Segment Open
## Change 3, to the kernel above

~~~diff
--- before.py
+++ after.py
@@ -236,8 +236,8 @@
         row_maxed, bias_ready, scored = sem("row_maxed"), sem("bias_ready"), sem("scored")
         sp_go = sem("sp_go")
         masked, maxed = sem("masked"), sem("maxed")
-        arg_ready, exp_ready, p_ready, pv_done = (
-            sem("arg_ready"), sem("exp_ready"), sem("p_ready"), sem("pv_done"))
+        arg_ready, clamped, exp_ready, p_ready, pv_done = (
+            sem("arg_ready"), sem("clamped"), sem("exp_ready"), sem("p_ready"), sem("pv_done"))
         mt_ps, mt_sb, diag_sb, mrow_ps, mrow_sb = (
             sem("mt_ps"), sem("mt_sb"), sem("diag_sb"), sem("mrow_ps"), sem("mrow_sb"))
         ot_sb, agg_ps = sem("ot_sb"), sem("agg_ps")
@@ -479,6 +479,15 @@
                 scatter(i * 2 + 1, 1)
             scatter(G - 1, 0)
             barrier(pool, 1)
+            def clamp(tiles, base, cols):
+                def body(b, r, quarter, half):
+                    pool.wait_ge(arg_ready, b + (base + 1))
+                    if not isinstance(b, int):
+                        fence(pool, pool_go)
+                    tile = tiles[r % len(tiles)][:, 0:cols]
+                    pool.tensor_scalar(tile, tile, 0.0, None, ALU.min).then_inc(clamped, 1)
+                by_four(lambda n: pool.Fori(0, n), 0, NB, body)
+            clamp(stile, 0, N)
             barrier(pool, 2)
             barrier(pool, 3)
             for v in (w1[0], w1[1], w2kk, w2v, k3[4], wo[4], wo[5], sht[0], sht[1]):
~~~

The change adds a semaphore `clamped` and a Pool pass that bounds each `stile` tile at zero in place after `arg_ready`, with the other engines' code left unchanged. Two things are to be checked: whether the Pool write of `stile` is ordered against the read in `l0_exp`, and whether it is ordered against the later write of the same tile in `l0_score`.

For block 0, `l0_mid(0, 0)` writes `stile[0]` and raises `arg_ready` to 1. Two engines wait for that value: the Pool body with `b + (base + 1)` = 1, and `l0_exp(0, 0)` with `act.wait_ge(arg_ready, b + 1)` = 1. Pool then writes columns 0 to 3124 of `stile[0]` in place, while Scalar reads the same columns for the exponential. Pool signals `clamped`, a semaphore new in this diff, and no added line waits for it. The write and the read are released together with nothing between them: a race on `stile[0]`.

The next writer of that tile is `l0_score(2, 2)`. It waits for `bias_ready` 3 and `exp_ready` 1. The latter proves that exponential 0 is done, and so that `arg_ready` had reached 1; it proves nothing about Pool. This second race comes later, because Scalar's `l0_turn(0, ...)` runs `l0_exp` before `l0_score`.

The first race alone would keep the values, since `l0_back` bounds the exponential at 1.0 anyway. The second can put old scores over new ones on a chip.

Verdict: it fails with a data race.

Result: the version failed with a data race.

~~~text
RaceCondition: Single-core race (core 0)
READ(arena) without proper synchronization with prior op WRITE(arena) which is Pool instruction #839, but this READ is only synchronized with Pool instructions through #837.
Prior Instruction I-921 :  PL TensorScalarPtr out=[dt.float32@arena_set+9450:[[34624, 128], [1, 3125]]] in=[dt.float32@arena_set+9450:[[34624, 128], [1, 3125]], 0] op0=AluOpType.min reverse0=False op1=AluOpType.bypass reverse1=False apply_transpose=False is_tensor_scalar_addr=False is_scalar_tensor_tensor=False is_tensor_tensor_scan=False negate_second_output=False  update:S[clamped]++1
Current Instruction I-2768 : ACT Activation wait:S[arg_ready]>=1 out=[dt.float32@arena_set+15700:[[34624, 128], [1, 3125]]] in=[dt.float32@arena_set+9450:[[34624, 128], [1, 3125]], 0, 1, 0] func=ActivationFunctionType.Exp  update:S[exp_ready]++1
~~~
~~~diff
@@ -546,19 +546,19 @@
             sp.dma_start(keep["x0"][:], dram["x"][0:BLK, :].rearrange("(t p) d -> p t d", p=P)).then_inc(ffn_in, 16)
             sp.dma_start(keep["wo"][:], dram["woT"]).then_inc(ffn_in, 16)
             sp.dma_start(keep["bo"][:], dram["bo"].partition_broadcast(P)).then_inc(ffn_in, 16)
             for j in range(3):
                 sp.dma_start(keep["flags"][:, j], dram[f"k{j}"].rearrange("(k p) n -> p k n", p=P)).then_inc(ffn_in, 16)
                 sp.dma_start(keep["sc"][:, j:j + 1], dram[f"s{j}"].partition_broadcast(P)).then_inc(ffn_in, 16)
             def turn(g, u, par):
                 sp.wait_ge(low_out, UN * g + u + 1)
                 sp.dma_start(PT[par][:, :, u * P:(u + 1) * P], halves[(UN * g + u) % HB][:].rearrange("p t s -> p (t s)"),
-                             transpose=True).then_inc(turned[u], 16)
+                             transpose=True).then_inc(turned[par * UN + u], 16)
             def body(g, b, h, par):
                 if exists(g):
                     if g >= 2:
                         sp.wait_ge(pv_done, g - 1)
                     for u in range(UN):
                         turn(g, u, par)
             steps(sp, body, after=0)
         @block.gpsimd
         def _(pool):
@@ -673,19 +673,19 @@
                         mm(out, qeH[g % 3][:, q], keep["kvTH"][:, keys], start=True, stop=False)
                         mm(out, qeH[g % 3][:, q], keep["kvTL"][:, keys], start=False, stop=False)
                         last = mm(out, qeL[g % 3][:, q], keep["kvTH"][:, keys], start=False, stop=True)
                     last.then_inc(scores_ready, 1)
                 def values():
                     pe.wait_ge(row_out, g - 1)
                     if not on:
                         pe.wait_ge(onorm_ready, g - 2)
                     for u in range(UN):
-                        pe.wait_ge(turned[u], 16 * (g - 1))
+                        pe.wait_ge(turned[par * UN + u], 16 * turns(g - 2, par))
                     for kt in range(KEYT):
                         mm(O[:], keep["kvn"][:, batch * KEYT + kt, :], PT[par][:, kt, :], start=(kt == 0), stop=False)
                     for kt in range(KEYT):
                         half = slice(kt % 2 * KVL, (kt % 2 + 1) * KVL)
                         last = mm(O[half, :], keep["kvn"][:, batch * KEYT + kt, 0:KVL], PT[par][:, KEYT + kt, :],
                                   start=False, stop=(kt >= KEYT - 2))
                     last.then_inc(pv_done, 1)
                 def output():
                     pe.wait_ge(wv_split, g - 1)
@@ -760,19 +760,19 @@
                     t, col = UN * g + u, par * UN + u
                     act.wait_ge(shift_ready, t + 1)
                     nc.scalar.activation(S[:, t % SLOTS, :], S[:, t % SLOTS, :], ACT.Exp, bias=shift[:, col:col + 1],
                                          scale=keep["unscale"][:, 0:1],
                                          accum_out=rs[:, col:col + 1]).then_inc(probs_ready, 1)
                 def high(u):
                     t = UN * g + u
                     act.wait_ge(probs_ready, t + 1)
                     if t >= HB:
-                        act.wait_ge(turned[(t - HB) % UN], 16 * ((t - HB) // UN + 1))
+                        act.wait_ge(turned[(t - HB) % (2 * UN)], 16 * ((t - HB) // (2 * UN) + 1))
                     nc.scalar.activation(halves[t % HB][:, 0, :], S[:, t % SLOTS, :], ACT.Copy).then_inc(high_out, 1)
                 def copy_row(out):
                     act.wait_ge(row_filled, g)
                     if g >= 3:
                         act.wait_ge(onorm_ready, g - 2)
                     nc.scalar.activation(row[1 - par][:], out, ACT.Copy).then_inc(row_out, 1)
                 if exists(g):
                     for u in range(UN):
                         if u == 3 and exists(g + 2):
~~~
Segment Closed
PROBLEM TO SOLVE | Scan the lines above for the word "kvTH" and copy every one where it occurs.

TASK SOLUTION |
                         mm(out, qeH[g % 3][:, q], keep["kvTH"][:, keys], start=True, stop=False)
                         last = mm(out, qeL[g % 3][:, q], keep["kvTH"][:, keys], start=False, stop=True)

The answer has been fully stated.